How Chaos Rules our Lives
The world is stranger than we can even imagine
Every day brings us new surprises. Sometimes, what we do
today decides our course of action for tomorrow. Often times,
the future brings us loads of unexpected events that we simply
don’t have control over. Nature is packed with such random and
chaotic behaviour, that we simply have no ways to predict with accuracy. Imagine a world that worked according to our wishes
and expectations. How boring our lives would be without the inherent uncertainties hidden away in nature. Our world is like
a gas chamber and we all seem to simulate the behaviour of gas
molecules in this gas chamber, undergoing constant random
motion. No one knows which two molecules will bump into each
other. Of course, unlike molecules, we humans have the liberty
to plan and execute our next action to minimize surprises. In this chaotic system, we try and bring some order.
So, where does the chaos or randomness fit into the larger
scheme of things in nature? Does the chaotic behaviour of nature
spring from its innate physical structure or is it a well-planned
design principle deliberately enforced upon us? It is hard to
imagine an alternative model to nature. Do the uncertainties
existing at the quantum level have anything to do with
unpredictability at our level?
Butterfly effect
Chaos is dealt with in math and physics as a behaviour of dynamical
systems such as a weather system or the swing of a pendulum.

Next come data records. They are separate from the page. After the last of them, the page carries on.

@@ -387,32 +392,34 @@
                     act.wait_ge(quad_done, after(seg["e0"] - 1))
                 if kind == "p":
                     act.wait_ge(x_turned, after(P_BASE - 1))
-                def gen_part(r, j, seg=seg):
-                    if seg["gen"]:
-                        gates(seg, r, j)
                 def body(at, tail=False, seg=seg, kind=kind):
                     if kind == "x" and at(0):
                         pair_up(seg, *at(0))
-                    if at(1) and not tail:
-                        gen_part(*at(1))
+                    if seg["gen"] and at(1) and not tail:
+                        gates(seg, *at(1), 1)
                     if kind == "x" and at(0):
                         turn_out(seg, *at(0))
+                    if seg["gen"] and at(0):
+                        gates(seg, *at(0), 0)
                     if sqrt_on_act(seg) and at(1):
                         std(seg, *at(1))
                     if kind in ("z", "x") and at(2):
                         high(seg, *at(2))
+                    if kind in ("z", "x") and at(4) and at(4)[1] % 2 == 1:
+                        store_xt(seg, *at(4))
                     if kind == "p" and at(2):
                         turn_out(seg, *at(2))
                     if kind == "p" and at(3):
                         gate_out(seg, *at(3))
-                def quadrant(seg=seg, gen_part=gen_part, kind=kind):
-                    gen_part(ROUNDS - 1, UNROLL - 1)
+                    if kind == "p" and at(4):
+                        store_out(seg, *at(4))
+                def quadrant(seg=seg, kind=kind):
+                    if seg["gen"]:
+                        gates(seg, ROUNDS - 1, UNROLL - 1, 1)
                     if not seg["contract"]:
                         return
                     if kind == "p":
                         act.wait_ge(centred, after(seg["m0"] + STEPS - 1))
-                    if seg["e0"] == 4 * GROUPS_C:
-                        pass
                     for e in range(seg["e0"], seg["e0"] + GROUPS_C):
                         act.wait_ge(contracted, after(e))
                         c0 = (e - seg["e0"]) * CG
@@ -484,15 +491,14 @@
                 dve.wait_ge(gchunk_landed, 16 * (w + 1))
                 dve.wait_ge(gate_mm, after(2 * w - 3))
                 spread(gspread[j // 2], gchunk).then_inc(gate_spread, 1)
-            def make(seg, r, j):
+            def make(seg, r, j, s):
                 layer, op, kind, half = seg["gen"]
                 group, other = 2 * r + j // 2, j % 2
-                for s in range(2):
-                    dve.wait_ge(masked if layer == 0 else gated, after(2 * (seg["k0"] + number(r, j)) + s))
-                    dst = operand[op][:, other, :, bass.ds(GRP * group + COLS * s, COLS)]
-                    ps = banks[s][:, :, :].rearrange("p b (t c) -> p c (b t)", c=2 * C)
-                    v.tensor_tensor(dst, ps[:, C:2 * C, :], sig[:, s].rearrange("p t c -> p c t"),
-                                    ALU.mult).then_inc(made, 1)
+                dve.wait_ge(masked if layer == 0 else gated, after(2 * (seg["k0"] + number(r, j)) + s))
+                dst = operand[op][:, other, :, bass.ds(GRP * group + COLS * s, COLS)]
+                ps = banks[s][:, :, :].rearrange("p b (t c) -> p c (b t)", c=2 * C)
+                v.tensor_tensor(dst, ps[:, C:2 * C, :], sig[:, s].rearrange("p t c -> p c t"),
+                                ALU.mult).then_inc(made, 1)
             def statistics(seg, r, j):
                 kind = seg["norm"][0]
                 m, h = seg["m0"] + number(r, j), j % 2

The chaos theory tries to model the behaviour of such constantly
changing or evolving systems, so there is some way to predict
their future states. Hot and humid conditions in the morning may not guarantee a warm night, and a clear sky now may not
assure one of a starry night later. A small change in the initial
condition of a system may have a drastic influence on the future
state of the system. Theoretically, a butterfly flapping its wings
at someplace today, leads to the formation of a hurricane in
a week’s time somewhere else, causing untold destruction and
misery. Luckily, large and complex systems such as weather or
Ocean tides, have some seasonal patterns to help us model them
more predictably. The term Butterfly Effect was popularized by
American mathematician and meteorologist Edward Lorenz
(1917–2008), who is regarded as a pioneer of Chaos Theory.

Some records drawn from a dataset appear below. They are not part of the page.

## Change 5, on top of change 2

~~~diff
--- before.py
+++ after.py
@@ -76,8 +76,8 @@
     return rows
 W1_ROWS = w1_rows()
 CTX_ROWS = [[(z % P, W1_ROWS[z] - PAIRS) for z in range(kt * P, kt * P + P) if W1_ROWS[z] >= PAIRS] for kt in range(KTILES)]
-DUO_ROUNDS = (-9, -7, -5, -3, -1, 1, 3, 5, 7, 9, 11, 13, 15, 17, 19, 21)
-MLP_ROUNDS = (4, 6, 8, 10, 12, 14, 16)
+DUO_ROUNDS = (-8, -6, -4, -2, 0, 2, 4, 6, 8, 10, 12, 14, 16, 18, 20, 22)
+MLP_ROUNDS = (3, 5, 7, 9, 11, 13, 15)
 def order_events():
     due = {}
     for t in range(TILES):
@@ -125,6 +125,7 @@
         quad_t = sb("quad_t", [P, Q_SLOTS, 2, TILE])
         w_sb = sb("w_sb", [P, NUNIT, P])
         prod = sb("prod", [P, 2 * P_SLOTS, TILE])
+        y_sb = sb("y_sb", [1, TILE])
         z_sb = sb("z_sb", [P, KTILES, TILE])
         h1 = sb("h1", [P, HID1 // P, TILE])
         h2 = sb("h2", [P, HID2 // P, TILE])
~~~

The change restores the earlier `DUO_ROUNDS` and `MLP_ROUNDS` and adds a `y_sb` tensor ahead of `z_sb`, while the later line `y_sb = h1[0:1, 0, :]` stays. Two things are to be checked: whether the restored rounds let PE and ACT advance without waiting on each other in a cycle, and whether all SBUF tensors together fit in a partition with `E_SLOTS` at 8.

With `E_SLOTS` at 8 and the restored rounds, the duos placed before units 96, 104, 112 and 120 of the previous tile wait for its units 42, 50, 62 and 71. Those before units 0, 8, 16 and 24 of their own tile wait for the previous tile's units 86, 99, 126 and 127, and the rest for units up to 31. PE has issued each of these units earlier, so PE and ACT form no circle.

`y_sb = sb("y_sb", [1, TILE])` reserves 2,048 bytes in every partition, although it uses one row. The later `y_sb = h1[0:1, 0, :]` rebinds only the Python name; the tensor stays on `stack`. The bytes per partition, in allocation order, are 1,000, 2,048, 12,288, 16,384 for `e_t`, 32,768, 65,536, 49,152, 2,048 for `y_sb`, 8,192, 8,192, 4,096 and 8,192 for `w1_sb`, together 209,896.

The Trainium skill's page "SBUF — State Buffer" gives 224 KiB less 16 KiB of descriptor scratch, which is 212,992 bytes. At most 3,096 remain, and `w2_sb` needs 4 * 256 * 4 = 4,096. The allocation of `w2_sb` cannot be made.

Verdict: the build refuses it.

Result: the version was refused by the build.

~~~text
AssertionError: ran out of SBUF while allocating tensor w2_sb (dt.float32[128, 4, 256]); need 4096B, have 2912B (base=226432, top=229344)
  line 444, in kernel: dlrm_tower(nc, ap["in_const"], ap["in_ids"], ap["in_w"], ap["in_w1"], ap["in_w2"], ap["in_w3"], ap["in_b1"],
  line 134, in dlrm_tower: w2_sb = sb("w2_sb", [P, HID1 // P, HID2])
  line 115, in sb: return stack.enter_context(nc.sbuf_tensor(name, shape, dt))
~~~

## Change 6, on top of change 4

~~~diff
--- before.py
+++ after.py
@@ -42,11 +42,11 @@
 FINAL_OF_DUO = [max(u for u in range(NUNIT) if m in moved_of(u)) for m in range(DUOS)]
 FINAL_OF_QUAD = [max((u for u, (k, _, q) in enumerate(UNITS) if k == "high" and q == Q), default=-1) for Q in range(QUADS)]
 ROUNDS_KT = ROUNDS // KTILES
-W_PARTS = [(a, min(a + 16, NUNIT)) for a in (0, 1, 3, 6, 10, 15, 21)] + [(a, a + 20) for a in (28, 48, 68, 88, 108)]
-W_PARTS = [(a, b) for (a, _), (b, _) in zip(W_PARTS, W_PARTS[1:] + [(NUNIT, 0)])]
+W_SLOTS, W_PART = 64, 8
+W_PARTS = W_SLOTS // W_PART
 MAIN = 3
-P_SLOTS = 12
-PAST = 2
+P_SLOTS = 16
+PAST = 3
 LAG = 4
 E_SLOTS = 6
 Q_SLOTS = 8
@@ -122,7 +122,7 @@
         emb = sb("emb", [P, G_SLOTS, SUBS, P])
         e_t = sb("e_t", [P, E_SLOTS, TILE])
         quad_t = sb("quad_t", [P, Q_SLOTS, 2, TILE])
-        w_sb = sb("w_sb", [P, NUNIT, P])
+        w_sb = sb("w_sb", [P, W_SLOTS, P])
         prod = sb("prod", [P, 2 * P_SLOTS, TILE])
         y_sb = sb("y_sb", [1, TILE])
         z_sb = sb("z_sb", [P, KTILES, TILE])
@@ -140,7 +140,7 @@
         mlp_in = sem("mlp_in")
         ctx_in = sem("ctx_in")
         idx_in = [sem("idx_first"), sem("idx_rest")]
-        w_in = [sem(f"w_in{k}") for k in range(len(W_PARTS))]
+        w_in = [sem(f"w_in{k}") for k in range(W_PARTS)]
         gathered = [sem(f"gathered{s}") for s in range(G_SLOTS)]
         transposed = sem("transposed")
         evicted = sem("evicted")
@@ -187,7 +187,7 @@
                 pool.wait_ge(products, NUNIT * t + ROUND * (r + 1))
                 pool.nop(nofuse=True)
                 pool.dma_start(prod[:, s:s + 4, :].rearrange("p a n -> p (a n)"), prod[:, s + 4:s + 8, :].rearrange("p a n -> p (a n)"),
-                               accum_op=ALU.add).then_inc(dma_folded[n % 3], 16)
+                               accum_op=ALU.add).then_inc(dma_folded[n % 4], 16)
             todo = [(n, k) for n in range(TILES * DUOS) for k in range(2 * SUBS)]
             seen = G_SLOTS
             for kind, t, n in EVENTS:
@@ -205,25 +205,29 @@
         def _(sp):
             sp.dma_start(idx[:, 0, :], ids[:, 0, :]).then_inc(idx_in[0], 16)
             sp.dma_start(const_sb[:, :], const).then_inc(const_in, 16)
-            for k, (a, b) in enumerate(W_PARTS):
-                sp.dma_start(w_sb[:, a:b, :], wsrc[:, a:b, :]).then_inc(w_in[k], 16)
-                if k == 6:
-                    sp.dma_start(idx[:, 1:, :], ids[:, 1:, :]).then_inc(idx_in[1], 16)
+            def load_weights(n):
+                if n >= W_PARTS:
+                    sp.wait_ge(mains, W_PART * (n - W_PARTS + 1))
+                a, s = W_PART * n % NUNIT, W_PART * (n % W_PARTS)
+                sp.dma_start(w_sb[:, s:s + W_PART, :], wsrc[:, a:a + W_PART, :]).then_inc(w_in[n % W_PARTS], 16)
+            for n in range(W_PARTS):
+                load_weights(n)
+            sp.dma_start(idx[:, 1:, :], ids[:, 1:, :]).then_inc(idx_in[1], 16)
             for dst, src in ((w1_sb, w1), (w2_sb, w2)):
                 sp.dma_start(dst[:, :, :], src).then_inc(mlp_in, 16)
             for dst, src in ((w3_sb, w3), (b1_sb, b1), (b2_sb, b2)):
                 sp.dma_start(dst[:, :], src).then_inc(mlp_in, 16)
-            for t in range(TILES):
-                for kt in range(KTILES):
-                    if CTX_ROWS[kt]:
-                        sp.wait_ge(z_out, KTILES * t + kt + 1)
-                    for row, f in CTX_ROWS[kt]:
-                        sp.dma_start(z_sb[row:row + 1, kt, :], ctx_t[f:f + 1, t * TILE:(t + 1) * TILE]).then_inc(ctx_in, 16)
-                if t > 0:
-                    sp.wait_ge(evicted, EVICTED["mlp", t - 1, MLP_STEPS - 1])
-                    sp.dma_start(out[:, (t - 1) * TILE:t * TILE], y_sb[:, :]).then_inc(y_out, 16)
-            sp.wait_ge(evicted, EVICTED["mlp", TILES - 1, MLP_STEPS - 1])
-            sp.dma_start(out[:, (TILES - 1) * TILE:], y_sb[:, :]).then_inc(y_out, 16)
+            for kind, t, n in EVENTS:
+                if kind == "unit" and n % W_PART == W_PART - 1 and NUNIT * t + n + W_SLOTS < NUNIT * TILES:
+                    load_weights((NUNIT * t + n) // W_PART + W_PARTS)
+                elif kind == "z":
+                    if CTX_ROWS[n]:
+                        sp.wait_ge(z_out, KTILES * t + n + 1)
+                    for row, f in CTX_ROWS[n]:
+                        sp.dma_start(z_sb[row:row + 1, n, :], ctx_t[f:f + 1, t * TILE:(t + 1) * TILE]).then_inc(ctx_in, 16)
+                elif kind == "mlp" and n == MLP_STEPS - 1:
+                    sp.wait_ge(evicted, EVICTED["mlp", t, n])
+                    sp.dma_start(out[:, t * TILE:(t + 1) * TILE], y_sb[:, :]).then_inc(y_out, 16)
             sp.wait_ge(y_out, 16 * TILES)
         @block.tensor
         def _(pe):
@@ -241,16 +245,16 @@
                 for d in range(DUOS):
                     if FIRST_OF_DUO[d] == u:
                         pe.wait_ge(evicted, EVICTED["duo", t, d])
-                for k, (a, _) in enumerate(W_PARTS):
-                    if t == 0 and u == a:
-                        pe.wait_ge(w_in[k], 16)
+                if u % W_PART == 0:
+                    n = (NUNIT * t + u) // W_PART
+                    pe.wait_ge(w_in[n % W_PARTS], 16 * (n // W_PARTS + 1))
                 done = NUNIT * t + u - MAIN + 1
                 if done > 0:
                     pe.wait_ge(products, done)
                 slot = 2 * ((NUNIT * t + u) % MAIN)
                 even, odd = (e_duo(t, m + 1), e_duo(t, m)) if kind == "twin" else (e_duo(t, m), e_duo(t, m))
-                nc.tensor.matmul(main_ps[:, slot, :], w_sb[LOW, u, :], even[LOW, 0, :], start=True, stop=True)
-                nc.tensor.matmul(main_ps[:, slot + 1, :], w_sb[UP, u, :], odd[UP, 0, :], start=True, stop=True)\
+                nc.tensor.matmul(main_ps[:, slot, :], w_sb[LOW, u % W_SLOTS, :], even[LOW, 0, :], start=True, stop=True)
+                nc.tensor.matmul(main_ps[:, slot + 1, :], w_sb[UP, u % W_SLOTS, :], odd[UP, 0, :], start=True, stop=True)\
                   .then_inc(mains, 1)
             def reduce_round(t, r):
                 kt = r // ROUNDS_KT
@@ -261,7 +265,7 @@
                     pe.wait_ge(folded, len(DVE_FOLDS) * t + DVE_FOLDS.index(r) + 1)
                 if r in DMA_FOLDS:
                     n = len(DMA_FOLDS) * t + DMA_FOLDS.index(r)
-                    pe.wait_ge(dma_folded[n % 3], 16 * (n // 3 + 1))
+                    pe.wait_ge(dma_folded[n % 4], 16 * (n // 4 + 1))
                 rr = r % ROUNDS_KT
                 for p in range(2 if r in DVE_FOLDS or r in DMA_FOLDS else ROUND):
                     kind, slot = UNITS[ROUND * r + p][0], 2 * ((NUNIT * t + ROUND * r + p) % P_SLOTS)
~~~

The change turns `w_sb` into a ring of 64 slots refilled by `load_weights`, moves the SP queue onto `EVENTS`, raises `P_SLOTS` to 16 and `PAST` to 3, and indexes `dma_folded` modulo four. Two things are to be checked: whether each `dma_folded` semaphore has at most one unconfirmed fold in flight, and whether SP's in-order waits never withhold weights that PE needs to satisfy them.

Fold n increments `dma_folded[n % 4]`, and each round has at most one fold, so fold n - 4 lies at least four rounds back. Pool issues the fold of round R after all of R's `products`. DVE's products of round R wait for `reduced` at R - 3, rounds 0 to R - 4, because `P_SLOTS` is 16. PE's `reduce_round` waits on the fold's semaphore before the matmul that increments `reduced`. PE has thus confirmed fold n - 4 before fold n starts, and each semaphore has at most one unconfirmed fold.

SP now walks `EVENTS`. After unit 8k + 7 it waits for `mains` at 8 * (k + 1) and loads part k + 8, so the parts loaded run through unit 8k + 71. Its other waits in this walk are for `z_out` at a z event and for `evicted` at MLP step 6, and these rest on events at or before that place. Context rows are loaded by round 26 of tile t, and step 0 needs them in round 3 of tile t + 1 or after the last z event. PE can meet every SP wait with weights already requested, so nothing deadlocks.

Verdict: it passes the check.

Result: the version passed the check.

Dynamical systems become highly sensitive to small changes
and may lead to completely unpredictable behaviour over a
period of time.
We know that stocks and commodity prices fluctuate every day
and do not show any pattern if measured over a fixed time period.
If they did, we would invest our life savings in them. Benoit
Mandelbrot (1924–2010), a French-American mathematician and
IBM Fellow, while studying the cotton price fluctuations based on
the data collected between 1900 and 1960, found an interesting price pattern. Each price change was random at short intervals, Such as a day, as was expected, but the way they changed (rate Or change), remained the same whether it was for a day or a month. If the price of cotton rose in the early trading session on a particular day, it fell slightly around noon, and fell more
statically in the late afternoon, peaking in the evening during the
user session, then this pattern of ups and downs was matched perfectly when compared to the pattern of Cotton prices over a period of a month. That is to say, the daily and monthly charts of cotton prices showed the same symmetry or trend. This was an astonishing revelation of order within a disorder. Mandelbrot, through his mathematical modelling, exposed one of the great mysteries of nature, that there was some method in the madness of the chaotic world. Mandelbrot coined the word fractal, for the behaviour of nature where a small part looks exactly like a replica of its whole.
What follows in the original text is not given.